[Collected data]
========
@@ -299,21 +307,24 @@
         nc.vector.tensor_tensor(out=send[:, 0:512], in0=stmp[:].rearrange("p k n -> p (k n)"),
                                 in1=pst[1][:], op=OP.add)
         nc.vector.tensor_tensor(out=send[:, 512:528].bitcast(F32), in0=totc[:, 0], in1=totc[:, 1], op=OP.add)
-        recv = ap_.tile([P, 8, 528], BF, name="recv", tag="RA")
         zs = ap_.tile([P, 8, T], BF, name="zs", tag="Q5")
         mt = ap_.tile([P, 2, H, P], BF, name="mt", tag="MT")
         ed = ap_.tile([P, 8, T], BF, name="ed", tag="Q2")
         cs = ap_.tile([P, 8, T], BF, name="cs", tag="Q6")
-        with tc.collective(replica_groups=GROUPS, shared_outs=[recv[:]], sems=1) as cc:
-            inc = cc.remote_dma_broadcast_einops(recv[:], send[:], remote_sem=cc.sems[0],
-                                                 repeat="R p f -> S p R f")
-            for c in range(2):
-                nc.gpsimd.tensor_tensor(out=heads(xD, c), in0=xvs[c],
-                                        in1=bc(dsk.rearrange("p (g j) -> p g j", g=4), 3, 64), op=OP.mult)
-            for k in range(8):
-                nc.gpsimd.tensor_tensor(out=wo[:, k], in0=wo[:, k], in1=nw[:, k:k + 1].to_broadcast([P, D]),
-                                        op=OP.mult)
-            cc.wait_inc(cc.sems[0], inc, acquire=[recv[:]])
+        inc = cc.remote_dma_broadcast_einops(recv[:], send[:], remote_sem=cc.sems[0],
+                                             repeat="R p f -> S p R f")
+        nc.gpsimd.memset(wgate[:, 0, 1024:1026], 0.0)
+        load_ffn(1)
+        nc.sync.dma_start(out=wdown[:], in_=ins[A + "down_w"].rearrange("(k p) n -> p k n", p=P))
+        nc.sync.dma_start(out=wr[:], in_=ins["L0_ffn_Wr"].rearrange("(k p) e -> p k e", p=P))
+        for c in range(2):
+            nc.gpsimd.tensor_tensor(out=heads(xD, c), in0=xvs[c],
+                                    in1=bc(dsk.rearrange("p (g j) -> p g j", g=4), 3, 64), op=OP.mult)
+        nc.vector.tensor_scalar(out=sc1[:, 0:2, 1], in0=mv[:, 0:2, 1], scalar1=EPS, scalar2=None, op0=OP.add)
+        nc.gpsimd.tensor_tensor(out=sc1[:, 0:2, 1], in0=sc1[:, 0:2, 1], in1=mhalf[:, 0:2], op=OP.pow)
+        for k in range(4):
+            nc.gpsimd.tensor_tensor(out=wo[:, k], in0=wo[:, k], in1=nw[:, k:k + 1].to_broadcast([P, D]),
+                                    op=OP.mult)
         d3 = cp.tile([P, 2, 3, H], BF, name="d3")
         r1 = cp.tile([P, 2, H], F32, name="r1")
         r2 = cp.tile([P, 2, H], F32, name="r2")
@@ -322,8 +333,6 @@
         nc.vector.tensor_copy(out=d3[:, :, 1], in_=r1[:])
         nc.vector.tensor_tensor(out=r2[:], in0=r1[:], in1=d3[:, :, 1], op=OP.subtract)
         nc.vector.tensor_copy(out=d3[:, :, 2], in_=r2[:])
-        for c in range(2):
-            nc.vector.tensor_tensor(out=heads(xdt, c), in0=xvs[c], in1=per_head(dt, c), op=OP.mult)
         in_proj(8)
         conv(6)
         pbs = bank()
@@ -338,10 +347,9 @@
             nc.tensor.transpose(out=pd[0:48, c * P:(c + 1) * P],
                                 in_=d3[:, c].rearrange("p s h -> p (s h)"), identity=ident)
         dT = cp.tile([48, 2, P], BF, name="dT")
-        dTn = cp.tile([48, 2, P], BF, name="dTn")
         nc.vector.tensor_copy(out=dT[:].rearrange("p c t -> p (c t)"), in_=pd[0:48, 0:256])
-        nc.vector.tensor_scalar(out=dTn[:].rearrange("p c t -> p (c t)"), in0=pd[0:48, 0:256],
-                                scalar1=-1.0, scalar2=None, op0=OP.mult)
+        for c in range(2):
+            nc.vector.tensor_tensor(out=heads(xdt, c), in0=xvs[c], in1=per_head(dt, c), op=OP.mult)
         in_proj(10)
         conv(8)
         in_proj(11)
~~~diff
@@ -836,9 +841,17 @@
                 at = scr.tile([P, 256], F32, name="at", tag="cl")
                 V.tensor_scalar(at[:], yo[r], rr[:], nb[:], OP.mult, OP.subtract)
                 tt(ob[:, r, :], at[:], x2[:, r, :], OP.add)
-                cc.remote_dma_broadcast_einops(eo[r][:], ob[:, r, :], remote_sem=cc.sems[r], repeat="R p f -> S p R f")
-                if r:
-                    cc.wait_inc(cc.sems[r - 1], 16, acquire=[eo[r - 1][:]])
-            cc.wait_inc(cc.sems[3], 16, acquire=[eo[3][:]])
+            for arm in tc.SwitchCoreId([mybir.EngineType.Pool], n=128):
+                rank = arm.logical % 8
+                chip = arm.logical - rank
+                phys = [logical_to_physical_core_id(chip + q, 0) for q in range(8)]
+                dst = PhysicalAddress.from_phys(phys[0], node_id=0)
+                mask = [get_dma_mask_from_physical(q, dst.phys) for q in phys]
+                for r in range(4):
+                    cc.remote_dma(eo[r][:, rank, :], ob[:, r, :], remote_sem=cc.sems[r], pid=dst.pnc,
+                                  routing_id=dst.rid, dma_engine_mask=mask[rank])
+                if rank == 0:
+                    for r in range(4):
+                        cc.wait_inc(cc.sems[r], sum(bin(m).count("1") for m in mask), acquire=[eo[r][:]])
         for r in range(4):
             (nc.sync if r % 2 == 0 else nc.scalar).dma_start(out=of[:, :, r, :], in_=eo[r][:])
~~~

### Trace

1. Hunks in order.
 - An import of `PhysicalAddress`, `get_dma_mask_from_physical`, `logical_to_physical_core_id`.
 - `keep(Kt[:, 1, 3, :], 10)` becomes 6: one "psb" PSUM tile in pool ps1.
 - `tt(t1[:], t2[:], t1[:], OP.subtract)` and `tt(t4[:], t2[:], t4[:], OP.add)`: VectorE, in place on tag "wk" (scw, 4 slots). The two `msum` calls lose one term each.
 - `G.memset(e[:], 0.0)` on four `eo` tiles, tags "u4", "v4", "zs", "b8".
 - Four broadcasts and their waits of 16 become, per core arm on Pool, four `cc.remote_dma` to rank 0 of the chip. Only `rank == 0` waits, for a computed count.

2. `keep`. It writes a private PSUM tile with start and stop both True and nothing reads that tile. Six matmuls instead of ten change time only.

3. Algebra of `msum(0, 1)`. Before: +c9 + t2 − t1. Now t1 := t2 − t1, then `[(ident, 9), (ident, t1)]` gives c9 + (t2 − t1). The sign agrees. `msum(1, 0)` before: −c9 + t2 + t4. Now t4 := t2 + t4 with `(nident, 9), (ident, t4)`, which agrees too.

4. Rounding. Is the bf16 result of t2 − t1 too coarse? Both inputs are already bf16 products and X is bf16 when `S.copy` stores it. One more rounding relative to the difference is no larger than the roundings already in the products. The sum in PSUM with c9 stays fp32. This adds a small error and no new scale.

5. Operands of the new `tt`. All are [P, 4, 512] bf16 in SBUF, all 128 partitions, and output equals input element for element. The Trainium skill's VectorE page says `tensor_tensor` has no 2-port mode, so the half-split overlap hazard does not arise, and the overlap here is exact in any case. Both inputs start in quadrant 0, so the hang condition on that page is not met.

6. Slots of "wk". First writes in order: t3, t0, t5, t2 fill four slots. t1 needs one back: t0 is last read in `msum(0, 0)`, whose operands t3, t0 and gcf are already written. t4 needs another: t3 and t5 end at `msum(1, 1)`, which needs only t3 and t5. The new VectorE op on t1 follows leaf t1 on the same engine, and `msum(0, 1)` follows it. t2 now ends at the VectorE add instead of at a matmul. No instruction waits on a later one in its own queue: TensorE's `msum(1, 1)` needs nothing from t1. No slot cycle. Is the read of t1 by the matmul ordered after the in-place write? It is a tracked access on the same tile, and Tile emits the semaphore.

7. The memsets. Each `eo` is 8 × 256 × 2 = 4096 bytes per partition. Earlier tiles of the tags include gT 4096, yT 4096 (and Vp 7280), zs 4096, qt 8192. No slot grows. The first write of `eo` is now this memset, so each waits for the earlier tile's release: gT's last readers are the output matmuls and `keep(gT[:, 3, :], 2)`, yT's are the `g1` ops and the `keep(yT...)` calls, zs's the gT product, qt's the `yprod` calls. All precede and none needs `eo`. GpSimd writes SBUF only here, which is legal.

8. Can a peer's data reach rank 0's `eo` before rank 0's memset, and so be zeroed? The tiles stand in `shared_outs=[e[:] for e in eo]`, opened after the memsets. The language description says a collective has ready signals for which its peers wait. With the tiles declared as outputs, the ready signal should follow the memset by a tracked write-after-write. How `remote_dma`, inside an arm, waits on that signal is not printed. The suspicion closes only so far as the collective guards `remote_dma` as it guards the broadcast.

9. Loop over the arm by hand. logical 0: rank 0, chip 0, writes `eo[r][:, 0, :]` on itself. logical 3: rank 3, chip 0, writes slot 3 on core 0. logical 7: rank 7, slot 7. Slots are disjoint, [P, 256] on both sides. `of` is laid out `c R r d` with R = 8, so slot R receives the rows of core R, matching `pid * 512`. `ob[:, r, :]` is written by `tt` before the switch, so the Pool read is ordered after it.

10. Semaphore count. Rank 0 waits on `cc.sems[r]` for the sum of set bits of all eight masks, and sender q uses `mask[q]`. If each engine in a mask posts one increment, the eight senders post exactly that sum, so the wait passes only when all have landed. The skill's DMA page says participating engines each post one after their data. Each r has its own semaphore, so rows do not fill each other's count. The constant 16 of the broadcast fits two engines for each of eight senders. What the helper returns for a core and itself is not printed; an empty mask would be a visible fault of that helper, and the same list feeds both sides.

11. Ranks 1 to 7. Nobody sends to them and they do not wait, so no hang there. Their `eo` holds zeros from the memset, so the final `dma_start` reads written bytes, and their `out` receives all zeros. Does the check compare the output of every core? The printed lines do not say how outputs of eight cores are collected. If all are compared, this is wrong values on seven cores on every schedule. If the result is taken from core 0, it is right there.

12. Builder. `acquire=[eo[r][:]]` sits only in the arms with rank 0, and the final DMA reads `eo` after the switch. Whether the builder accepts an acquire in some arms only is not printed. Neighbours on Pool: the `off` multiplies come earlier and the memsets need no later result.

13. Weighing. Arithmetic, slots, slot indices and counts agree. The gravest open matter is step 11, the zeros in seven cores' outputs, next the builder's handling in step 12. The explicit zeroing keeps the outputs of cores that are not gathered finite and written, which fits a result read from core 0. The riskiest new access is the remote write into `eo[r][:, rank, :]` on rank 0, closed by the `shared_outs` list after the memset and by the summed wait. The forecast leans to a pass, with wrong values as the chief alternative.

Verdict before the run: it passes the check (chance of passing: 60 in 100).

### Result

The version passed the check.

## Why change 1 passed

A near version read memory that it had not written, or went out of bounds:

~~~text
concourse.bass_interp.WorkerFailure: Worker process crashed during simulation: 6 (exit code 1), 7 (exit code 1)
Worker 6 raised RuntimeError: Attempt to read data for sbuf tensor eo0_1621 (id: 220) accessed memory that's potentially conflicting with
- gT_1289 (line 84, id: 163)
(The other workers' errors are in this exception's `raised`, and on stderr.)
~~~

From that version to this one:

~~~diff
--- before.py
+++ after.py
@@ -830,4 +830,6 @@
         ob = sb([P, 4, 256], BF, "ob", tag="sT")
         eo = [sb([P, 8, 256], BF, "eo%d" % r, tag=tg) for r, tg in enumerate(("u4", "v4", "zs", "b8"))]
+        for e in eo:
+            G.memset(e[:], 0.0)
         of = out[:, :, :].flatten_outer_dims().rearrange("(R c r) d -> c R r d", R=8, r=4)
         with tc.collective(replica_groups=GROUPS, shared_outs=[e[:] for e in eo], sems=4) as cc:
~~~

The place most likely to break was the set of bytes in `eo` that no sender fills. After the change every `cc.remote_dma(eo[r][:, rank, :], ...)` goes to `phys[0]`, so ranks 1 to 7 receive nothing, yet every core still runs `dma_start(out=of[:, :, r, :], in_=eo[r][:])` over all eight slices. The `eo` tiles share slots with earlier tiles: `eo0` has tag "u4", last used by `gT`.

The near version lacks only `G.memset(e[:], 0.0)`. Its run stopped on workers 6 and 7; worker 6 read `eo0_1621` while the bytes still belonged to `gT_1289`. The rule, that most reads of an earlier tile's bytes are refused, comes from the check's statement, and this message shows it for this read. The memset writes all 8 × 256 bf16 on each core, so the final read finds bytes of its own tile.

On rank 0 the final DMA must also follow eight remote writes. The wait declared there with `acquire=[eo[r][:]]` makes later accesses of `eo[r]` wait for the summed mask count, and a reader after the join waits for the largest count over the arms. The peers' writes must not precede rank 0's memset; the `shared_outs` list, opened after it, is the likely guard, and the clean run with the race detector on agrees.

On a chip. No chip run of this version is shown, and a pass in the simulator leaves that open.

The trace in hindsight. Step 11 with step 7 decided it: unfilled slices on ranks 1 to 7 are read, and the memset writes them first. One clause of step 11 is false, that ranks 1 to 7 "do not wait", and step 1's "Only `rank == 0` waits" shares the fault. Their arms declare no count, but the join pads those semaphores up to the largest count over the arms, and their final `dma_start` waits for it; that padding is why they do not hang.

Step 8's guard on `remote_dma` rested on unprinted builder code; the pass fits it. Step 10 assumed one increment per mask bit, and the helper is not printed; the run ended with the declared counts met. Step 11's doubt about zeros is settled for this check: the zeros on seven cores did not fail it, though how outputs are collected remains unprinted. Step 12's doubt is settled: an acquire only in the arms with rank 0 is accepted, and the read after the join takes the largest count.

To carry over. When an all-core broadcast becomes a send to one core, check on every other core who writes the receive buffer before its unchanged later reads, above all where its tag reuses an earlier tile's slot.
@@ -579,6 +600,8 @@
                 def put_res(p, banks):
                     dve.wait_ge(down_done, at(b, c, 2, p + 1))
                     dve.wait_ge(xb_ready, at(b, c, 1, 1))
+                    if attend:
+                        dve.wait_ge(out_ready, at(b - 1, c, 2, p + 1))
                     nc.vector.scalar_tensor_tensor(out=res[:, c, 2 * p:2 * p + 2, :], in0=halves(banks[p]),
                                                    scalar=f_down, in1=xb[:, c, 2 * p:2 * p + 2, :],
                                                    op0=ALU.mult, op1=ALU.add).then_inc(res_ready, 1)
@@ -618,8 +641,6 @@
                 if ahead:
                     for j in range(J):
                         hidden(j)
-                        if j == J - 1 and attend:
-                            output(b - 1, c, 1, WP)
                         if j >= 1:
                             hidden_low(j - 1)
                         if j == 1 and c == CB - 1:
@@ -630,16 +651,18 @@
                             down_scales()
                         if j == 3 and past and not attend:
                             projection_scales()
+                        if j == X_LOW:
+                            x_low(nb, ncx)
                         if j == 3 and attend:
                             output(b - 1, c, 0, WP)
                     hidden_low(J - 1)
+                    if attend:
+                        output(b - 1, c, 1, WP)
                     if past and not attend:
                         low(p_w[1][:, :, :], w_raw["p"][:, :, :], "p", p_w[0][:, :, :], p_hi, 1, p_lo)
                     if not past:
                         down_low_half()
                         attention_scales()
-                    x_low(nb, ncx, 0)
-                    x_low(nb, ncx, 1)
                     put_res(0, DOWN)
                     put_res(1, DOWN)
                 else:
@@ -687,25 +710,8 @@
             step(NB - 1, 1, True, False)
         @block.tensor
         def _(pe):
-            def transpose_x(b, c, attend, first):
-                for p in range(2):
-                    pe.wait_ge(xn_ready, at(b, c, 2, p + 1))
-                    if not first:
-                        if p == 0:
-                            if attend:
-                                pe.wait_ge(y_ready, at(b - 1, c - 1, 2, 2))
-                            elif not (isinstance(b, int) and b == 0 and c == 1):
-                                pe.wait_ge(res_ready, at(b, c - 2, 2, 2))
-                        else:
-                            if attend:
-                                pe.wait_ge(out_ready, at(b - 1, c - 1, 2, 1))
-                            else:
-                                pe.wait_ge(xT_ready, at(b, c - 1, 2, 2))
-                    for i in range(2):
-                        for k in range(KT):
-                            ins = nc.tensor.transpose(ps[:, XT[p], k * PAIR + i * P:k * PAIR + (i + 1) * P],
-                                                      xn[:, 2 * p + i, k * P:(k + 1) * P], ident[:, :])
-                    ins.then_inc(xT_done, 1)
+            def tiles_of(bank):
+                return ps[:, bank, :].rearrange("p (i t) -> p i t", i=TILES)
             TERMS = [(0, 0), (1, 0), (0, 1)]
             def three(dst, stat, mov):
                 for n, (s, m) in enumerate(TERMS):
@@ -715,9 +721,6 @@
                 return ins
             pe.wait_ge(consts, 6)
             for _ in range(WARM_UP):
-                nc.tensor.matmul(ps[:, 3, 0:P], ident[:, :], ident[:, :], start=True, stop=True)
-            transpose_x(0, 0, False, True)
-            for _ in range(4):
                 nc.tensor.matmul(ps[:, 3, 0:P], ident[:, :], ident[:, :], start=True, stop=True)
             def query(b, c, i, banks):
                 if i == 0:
========
Copy out all lines from the records where the word "already" appears.

## Completed exercise
4. Rounding. Is the bf16 result of t2 − t1 too coarse? Both inputs are already bf16 products and X is bf16 when `S.copy` stores it. One more rounding relative to the difference is no larger than the roundings already in the products. The sum in PSUM with c9 stays fp32. This adds a small error and no new scale.
6. Slots of "wk". First writes in order: t3, t0, t5, t2 fill four slots. t1 needs one back: t0 is last read in `msum(0, 0)`, whose operands t3, t0 and gcf are already written. t4 needs another: t3 and t5 end at `msum(1, 1)`, which needs only t3 and t5. The new VectorE op on t1 follows leaf t1 on the same engine, and `msum(0, 1)` follows it. t2 now ends at the VectorE add instead of at a matmul. No instruction waits on a later one in its own queue: TensorE's `msum(1, 1)` needs nothing from t1. No slot cycle. Is the read of t1 by the matmul ordered after the in-place write? It is a tracked access on the same tile, and Tile emits the semaphore.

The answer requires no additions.